> _Record extracts_
----
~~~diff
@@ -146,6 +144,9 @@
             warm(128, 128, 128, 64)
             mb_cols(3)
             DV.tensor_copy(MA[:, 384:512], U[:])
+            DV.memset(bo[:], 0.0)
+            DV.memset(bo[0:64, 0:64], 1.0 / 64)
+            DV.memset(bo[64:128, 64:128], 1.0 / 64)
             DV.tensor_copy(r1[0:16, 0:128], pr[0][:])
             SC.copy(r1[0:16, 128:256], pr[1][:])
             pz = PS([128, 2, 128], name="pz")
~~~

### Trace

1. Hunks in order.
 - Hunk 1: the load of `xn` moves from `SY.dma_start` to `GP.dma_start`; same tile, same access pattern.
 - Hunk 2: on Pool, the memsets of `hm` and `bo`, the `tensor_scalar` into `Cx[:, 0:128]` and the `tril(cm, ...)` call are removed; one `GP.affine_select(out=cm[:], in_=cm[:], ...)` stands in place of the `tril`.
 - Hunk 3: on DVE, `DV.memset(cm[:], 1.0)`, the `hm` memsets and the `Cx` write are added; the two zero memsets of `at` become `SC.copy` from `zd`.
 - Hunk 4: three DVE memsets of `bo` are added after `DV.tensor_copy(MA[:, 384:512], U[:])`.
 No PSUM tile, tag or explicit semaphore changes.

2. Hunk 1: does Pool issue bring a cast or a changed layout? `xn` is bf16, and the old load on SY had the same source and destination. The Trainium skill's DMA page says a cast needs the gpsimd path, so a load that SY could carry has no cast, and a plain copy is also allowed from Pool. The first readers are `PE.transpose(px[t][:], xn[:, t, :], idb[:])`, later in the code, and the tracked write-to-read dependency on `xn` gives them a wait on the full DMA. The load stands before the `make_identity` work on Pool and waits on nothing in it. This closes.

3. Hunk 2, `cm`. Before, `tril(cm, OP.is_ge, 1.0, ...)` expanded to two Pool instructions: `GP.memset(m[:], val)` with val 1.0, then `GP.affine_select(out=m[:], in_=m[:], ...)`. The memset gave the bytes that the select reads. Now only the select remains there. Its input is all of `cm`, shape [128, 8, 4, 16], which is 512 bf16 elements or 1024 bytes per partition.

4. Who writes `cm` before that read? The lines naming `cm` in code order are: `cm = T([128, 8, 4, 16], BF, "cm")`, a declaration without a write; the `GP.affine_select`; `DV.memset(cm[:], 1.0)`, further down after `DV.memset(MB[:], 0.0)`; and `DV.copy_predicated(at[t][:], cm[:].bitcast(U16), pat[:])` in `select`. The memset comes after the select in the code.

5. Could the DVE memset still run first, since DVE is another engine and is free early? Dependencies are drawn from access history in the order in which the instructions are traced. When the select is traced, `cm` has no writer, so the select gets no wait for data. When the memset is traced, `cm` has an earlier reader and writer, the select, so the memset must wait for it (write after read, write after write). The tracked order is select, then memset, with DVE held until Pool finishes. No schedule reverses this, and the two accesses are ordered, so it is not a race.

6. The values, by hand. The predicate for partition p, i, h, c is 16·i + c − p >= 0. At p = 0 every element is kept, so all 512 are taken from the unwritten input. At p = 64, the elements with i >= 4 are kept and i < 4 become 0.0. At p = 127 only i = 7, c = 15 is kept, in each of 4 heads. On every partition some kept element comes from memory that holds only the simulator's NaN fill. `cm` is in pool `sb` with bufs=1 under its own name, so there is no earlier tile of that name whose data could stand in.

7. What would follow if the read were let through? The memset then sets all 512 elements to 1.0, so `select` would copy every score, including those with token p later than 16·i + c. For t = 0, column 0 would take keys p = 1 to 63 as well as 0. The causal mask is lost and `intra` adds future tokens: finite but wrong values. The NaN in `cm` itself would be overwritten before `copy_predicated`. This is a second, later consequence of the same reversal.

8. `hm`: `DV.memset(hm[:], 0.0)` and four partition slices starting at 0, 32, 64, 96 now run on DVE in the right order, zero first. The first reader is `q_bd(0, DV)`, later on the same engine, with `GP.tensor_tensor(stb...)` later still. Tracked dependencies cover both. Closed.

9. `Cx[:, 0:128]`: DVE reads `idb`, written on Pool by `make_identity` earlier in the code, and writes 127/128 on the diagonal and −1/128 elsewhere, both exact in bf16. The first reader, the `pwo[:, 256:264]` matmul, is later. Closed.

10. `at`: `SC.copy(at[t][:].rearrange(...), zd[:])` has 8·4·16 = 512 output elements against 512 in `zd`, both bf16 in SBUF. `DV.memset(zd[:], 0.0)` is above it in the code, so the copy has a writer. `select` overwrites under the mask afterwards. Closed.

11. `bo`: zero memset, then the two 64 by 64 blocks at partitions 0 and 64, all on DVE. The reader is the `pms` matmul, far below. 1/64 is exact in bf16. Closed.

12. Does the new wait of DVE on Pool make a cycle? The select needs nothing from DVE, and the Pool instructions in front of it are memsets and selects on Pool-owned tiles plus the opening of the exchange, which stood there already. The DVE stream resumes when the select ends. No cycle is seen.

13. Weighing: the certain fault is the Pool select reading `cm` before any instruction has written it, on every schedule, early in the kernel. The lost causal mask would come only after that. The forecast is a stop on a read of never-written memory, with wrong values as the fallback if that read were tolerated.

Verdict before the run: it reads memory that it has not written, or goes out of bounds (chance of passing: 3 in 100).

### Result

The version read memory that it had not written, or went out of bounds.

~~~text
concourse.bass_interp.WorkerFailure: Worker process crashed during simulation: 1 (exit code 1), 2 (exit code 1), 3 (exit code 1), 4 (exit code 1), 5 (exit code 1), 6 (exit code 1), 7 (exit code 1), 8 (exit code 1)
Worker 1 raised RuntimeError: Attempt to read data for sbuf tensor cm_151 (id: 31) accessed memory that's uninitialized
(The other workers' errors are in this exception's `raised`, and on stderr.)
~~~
----
> _Work request_
Please output the complete data exactly.

> _Solution for this exercise_
~~~diff
@@ -146,6 +144,9 @@
             warm(128, 128, 128, 64)
             mb_cols(3)
             DV.tensor_copy(MA[:, 384:512], U[:])
+            DV.memset(bo[:], 0.0)
+            DV.memset(bo[0:64, 0:64], 1.0 / 64)
+            DV.memset(bo[64:128, 64:128], 1.0 / 64)
             DV.tensor_copy(r1[0:16, 0:128], pr[0][:])
             SC.copy(r1[0:16, 128:256], pr[1][:])
             pz = PS([128, 2, 128], name="pz")
~~~

### Trace

1. Hunks in order.
 - Hunk 1: the load of `xn` moves from `SY.dma_start` to `GP.dma_start`; same tile, same access pattern.
 - Hunk 2: on Pool, the memsets of `hm` and `bo`, the `tensor_scalar` into `Cx[:, 0:128]` and the `tril(cm, ...)` call are removed; one `GP.affine_select(out=cm[:], in_=cm[:], ...)` stands in place of the `tril`.
 - Hunk 3: on DVE, `DV.memset(cm[:], 1.0)`, the `hm` memsets and the `Cx` write are added; the two zero memsets of `at` become `SC.copy` from `zd`.
 - Hunk 4: three DVE memsets of `bo` are added after `DV.tensor_copy(MA[:, 384:512], U[:])`.
 No PSUM tile, tag or explicit semaphore changes.

2. Hunk 1: does Pool issue bring a cast or a changed layout? `xn` is bf16, and the old load on SY had the same source and destination. The Trainium skill's DMA page says a cast needs the gpsimd path, so a load that SY could carry has no cast, and a plain copy is also allowed from Pool. The first readers are `PE.transpose(px[t][:], xn[:, t, :], idb[:])`, later in the code, and the tracked write-to-read dependency on `xn` gives them a wait on the full DMA. The load stands before the `make_identity` work on Pool and waits on nothing in it. This closes.

3. Hunk 2, `cm`. Before, `tril(cm, OP.is_ge, 1.0, ...)` expanded to two Pool instructions: `GP.memset(m[:], val)` with val 1.0, then `GP.affine_select(out=m[:], in_=m[:], ...)`. The memset gave the bytes that the select reads. Now only the select remains there. Its input is all of `cm`, shape [128, 8, 4, 16], which is 512 bf16 elements or 1024 bytes per partition.

4. Who writes `cm` before that read? The lines naming `cm` in code order are: `cm = T([128, 8, 4, 16], BF, "cm")`, a declaration without a write; the `GP.affine_select`; `DV.memset(cm[:], 1.0)`, further down after `DV.memset(MB[:], 0.0)`; and `DV.copy_predicated(at[t][:], cm[:].bitcast(U16), pat[:])` in `select`. The memset comes after the select in the code.

5. Could the DVE memset still run first, since DVE is another engine and is free early? Dependencies are drawn from access history in the order in which the instructions are traced. When the select is traced, `cm` has no writer, so the select gets no wait for data. When the memset is traced, `cm` has an earlier reader and writer, the select, so the memset must wait for it (write after read, write after write). The tracked order is select, then memset, with DVE held until Pool finishes. No schedule reverses this, and the two accesses are ordered, so it is not a race.

6. The values, by hand. The predicate for partition p, i, h, c is 16·i + c − p >= 0. At p = 0 every element is kept, so all 512 are taken from the unwritten input. At p = 64, the elements with i >= 4 are kept and i < 4 become 0.0. At p = 127 only i = 7, c = 15 is kept, in each of 4 heads. On every partition some kept element comes from memory that holds only the simulator's NaN fill. `cm` is in pool `sb` with bufs=1 under its own name, so there is no earlier tile of that name whose data could stand in.

7. What would follow if the read were let through? The memset then sets all 512 elements to 1.0, so `select` would copy every score, including those with token p later than 16·i + c. For t = 0, column 0 would take keys p = 1 to 63 as well as 0. The causal mask is lost and `intra` adds future tokens: finite but wrong values. The NaN in `cm` itself would be overwritten before `copy_predicated`. This is a second, later consequence of the same reversal.

8. `hm`: `DV.memset(hm[:], 0.0)` and four partition slices starting at 0, 32, 64, 96 now run on DVE in the right order, zero first. The first reader is `q_bd(0, DV)`, later on the same engine, with `GP.tensor_tensor(stb...)` later still. Tracked dependencies cover both. Closed.

9. `Cx[:, 0:128]`: DVE reads `idb`, written on Pool by `make_identity` earlier in the code, and writes 127/128 on the diagonal and −1/128 elsewhere, both exact in bf16. The first reader, the `pwo[:, 256:264]` matmul, is later. Closed.

10. `at`: `SC.copy(at[t][:].rearrange(...), zd[:])` has 8·4·16 = 512 output elements against 512 in `zd`, both bf16 in SBUF. `DV.memset(zd[:], 0.0)` is above it in the code, so the copy has a writer. `select` overwrites under the mask afterwards. Closed.

11. `bo`: zero memset, then the two 64 by 64 blocks at partitions 0 and 64, all on DVE. The reader is the `pms` matmul, far below. 1/64 is exact in bf16. Closed.

12. Does the new wait of DVE on Pool make a cycle? The select needs nothing from DVE, and the Pool instructions in front of it are memsets and selects on Pool-owned tiles plus the opening of the exchange, which stood there already. The DVE stream resumes when the select ends. No cycle is seen.

13. Weighing: the certain fault is the Pool select reading `cm` before any instruction has written it, on every schedule, early in the kernel. The lost causal mask would come only after that. The forecast is a stop on a read of never-written memory, with wrong values as the fallback if that read were tolerated.

Verdict before the run: it reads memory that it has not written, or goes out of bounds (chance of passing: 3 in 100).

### Result

The version read memory that it had not written, or went out of bounds.

~~~text
concourse.bass_interp.WorkerFailure: Worker process crashed during simulation: 1 (exit code 1), 2 (exit code 1), 3 (exit code 1), 4 (exit code 1), 5 (exit code 1), 6 (exit code 1), 7 (exit code 1), 8 (exit code 1)
Worker 1 raised RuntimeError: Attempt to read data for sbuf tensor cm_151 (id: 31) accessed memory that's uninitialized
(The other workers' errors are in this exception's `raised`, and on stderr.)
~~~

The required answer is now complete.